I will not be overwhelmed. Underwhelmed. Overwhelmed. Under, over; under, over… like the long shards of reflected light braiding themselves together on the floor beneath the window…

She keeps pretty glass bottles on the shelf by the window, where the sun glints off the many facets of so much ornate glass, and in so many colors. They are such elegant bottles, with many fine engravings weaving up their necks, one glass textured around a cut pattern of flowering vines spreading up from the bottom. The cut flowers and their stems curve through the frosted glass with such fluid grace they almost seem to be growing—ever so slowly—toward the sun. When the sun shines through the window, the rows of bottles—the light catching everything, their curves and facets and cut designs, the round rims and a chipped spot or two—light shatters on the floor.

So beautiful.

The bottles in the window…how often she had thought to break them.

These days it seems like every song she hears breaks her heart (You’ve got a fast car; is it fast enough that we can fly away?).
Especially if she knows them well enough to sing along, to release from her own mouth the words that bring back memories, (Some had crumbled you straight to your knees; did it cruel, did it tenderly) and the harmonies where the notes skate simultaneously over and under one another, making twists and figure-eights in her ears(I know that it is freezing, but I think we have to walk).

The ones that remind her of someone else (Now fighting’s a part of baby’s romance, I’m never gonna tell on you), the ones that remind her of herself (Tuesday night at the Bible study, we lift our hands and pray over your body, but nothing ever happens), of God (When you wear your clothes, I wear them too), of old friendships (Like stubborn boys with big green eyes, we’ll see everything); the ones she doesn’t want to hear (When your want from the day makes you to curse in your sleep at night), and the ones she wish would come true (Whatever differences our lives have been, we together make a limb).

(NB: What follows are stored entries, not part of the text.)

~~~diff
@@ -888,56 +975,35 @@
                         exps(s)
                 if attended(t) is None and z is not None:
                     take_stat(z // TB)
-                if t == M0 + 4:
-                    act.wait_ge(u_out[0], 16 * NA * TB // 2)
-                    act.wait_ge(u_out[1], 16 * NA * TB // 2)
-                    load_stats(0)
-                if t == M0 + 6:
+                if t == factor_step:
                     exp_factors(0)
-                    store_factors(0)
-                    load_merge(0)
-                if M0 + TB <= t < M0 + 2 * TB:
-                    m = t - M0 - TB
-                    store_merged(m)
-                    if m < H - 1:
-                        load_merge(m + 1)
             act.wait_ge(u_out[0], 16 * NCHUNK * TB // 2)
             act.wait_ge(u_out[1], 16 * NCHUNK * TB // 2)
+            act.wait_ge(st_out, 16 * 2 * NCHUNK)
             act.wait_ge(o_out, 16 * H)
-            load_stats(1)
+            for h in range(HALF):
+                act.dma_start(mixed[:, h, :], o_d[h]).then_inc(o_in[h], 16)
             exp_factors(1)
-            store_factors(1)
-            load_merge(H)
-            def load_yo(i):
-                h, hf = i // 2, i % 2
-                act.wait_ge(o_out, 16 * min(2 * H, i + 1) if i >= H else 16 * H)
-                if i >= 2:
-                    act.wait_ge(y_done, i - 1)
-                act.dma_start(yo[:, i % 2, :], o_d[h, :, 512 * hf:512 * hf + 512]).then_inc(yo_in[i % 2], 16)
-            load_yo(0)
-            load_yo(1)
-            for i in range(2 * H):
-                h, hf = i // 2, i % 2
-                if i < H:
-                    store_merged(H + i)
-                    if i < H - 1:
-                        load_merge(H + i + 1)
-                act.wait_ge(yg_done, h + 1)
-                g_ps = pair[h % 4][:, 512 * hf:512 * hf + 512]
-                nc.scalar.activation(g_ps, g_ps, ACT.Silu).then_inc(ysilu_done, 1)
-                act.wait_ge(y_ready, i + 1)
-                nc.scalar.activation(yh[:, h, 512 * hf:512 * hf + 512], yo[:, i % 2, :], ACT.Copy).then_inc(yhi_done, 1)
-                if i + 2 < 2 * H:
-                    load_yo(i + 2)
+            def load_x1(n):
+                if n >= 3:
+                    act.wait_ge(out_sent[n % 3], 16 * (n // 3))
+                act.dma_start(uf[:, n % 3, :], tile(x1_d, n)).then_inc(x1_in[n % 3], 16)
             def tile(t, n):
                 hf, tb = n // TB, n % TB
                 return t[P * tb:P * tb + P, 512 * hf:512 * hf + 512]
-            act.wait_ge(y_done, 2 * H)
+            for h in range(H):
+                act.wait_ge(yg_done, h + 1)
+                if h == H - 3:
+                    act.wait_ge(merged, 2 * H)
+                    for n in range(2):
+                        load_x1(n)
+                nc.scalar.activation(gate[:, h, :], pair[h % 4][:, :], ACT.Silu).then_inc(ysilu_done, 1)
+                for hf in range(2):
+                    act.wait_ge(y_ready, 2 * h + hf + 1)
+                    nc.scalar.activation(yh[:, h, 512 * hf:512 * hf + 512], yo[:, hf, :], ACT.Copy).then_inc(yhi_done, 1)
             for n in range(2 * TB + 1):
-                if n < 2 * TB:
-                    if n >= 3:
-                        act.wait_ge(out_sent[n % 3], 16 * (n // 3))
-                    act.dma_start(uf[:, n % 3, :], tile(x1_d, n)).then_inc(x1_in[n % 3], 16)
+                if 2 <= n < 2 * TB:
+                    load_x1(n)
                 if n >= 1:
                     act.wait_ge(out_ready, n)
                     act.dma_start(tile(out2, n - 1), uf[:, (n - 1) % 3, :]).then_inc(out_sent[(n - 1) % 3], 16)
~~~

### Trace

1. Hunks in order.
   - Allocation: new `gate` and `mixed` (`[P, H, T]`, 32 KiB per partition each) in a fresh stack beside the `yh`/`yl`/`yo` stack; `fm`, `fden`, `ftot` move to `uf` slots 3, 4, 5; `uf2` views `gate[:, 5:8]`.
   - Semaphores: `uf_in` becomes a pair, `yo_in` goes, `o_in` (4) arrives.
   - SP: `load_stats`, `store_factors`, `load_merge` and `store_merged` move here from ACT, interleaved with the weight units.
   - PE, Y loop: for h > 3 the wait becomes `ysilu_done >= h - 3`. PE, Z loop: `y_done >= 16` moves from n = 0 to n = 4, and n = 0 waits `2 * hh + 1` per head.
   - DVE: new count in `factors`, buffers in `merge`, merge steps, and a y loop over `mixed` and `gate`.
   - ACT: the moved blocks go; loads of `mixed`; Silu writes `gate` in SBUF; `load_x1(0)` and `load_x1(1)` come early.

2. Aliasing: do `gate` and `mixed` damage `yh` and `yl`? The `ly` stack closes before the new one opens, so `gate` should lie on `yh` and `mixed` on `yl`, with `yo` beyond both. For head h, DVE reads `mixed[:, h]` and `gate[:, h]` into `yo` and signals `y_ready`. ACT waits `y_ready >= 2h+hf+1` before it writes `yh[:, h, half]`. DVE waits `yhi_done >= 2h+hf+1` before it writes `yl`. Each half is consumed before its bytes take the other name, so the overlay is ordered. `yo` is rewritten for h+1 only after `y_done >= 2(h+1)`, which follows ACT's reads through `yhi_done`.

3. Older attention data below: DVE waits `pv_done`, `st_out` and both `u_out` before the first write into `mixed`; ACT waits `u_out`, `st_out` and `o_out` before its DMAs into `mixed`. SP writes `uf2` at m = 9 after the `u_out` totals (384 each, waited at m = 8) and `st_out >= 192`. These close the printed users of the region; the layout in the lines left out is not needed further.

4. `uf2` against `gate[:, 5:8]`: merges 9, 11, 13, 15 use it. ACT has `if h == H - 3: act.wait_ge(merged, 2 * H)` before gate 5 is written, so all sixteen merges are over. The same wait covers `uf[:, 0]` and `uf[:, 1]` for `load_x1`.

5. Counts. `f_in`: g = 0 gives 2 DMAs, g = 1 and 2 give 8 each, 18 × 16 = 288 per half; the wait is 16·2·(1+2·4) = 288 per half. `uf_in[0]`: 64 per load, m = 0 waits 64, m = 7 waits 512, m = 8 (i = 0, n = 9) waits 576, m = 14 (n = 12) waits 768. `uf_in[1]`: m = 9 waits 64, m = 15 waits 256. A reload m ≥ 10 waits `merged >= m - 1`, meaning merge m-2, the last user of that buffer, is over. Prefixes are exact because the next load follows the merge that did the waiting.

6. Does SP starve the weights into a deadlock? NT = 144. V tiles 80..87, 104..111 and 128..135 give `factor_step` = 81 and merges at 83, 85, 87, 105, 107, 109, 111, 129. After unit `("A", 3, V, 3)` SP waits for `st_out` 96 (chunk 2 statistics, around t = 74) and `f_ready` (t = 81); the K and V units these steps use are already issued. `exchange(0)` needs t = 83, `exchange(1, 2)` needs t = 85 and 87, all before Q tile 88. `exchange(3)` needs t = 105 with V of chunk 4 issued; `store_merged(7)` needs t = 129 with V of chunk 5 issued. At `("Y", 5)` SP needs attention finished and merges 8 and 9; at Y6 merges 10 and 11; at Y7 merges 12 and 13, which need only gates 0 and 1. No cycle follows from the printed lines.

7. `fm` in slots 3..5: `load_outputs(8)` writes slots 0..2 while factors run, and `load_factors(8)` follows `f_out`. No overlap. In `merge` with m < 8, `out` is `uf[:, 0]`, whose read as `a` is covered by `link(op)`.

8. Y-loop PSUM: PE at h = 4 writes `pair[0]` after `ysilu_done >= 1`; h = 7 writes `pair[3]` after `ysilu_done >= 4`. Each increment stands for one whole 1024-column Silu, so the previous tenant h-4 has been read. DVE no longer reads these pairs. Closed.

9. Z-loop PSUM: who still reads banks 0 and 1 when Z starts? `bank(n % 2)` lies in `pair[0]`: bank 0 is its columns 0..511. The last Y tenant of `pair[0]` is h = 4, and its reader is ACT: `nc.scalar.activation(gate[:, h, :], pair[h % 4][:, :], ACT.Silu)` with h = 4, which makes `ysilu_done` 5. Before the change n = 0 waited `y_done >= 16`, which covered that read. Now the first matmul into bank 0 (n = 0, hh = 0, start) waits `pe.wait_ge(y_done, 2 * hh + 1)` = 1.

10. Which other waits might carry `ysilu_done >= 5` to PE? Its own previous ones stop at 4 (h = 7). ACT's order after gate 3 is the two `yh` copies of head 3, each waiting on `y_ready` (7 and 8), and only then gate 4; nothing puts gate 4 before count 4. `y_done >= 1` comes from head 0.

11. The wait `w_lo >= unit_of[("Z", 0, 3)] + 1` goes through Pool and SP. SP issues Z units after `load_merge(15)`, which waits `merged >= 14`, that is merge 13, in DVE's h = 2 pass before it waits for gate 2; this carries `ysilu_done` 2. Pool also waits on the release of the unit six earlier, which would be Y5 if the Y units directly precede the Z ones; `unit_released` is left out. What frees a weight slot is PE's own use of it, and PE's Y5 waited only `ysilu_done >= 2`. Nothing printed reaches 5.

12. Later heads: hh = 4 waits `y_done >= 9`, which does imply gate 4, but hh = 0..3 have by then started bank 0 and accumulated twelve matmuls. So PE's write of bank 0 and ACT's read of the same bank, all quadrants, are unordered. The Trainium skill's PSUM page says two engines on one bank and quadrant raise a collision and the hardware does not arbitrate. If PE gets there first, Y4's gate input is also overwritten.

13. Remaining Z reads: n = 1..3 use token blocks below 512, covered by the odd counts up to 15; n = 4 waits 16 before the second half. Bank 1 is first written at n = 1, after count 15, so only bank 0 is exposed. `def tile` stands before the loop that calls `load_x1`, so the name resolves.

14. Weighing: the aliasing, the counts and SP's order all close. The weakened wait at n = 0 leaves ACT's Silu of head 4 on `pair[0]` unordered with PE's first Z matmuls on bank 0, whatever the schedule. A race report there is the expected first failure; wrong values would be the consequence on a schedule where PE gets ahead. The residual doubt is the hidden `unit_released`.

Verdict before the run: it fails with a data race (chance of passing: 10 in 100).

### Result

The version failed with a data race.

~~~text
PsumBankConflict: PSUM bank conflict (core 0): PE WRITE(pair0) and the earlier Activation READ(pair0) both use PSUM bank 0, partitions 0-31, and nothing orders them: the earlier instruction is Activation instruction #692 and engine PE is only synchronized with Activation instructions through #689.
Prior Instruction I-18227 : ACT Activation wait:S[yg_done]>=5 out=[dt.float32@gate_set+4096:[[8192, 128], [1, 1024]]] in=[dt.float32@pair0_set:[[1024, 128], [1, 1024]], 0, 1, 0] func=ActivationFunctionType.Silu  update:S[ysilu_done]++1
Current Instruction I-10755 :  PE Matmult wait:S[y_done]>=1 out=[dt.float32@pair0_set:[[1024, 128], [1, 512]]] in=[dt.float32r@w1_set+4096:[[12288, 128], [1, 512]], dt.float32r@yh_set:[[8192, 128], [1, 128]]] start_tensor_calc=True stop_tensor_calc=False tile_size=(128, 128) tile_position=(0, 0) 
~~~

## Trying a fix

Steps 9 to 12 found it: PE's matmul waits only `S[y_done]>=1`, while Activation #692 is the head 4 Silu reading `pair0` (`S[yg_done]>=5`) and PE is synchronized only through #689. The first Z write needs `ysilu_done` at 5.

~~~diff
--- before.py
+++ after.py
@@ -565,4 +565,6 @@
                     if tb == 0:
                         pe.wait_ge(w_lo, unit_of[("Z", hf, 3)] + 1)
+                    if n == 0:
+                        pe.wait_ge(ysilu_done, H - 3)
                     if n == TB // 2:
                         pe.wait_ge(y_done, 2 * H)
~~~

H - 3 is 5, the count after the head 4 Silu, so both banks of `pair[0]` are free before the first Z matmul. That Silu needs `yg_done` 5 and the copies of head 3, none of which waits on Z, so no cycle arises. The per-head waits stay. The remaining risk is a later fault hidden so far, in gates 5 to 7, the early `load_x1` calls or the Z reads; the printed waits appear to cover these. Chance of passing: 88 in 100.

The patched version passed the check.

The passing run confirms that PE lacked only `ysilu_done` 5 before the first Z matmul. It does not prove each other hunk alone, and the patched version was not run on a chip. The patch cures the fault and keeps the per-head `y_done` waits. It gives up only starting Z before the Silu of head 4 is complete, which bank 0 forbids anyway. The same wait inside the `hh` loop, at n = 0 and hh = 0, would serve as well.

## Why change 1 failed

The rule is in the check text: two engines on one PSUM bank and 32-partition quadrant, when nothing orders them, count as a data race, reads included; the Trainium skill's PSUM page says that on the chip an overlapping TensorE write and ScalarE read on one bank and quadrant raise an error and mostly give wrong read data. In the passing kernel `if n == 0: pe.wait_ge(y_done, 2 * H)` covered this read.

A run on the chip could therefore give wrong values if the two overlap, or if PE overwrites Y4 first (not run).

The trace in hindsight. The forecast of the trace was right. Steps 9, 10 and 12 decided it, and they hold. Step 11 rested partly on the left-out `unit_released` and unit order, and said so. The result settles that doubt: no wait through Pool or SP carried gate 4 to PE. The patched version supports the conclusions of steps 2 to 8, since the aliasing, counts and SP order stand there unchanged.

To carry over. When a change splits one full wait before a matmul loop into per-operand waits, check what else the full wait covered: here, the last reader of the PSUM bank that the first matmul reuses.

They squeezed her insides like a bad nurse with a blood pressure cuff—-not tight enough to bruise really, but enough for discomfort and a sore throbbing, throbbing; building and building with no place to go but you can’t complain because it is routine and it will be over soon anyway (Be brave, dear one; be changed or be undone). And indeed when the music fades out the cuff loosens, allowing the quiet rush of tired relief (Like grace from the earth when you’re all tuckered out and tame).

Another song plays, though, and another. She can’t stop listening no matter how they make her heart feel, fit to burst, in the same way you pick at a scab: as if you could just peel off the part that hurts (Shedding skin faster than skin could grow). Over and over, (We were sixteen, maybe less, maybe a little more), throbbing, throbbing, building pressure. They force her brow to draw together (Me I’m not a gamble, you can count on me to split), her eyes to close (It was something of an end to a lovely and a wild thing).

Because of this her heart breaks roughly eight times a day. In this inexplicable sadness she tells herself, “Don’t forget, this day is good.” And it is. They are only songs; they are only thoughts, or memories. Sticks and stones…
She turns the volume down, the songs murmuring hushed in her ears, and the sepia-toned whispers sing to sleep her wandering thoughts.